Tuesday, 10 September 2019

Photochromic Glass


Photochromic glass is glass that changes color when exposed to radiation. For example, spectacles with glasses, which darken when illuminated, and again become colorless in the absence of intense illumination, are now widespread. Such glasses are used to protect highly glazed buildings from the sun and to maintain constant illumination of rooms, as well as in transport.
 
Photochromic Lenses for Glasses
Photochromic Lenses for Glasses
Photochromic glasses contain B2O3 boron oxide and the light-sensitive component is AgCl silver chloride in the presence of copper (I) Cu2O oxide. When lighting, the process occurs:


AgCl + [hν (light)] → Ag0 + Cl0

The release of atomic silver leads to darkening of the glass. In the dark, the reaction proceeds in the opposite direction. Copper oxide (I) plays the role of a kind of catalyst.

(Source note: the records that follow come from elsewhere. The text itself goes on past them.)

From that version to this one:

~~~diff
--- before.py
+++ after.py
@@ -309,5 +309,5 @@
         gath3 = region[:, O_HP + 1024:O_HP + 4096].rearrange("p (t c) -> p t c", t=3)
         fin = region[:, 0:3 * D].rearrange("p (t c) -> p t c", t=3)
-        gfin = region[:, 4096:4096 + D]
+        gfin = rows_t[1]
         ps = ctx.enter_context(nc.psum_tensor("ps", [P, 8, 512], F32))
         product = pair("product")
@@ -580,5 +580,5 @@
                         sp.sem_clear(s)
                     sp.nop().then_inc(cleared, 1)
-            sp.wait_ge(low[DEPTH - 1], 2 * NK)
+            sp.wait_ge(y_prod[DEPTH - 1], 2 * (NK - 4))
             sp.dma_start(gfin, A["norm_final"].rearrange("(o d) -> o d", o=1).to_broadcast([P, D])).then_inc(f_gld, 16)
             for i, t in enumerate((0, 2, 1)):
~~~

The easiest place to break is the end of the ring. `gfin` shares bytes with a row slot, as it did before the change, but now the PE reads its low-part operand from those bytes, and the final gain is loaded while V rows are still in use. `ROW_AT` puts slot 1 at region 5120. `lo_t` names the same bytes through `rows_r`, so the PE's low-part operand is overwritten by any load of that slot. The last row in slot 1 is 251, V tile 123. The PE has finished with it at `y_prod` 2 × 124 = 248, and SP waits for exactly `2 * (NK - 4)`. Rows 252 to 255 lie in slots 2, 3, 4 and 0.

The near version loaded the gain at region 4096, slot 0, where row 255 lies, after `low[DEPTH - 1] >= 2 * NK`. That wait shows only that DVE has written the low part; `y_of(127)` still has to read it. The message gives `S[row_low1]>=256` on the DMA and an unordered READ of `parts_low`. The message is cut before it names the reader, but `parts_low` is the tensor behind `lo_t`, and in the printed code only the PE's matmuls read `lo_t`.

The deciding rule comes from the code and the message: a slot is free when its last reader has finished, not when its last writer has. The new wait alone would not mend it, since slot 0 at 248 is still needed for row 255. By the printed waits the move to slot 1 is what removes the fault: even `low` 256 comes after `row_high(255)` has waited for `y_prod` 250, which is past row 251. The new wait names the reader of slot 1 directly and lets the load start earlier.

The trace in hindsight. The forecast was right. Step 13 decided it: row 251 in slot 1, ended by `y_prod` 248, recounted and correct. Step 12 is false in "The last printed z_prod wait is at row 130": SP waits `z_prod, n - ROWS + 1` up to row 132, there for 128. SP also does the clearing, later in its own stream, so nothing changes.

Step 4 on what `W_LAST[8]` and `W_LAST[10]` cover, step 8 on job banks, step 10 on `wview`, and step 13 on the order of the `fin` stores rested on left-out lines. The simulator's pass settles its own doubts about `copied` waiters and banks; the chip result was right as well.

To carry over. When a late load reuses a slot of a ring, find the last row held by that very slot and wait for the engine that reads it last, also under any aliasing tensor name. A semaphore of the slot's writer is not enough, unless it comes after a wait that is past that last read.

Smart (Electrochromic) Glass
Smart (Electrochromic) Glass
With intense irradiation of glass (including laboratory) with γ-rays, neutrons, and to a lesser extent α- and β-rays, glass also stains (most often in dark and black colors). This is due to a change in the structure of glass and the formation of ions, which play the role of “color centers”. When the glass is heated to temperatures close to the softening temperature, the color disappears. Sometimes such glasses are used as dosimeters of large doses of radiation.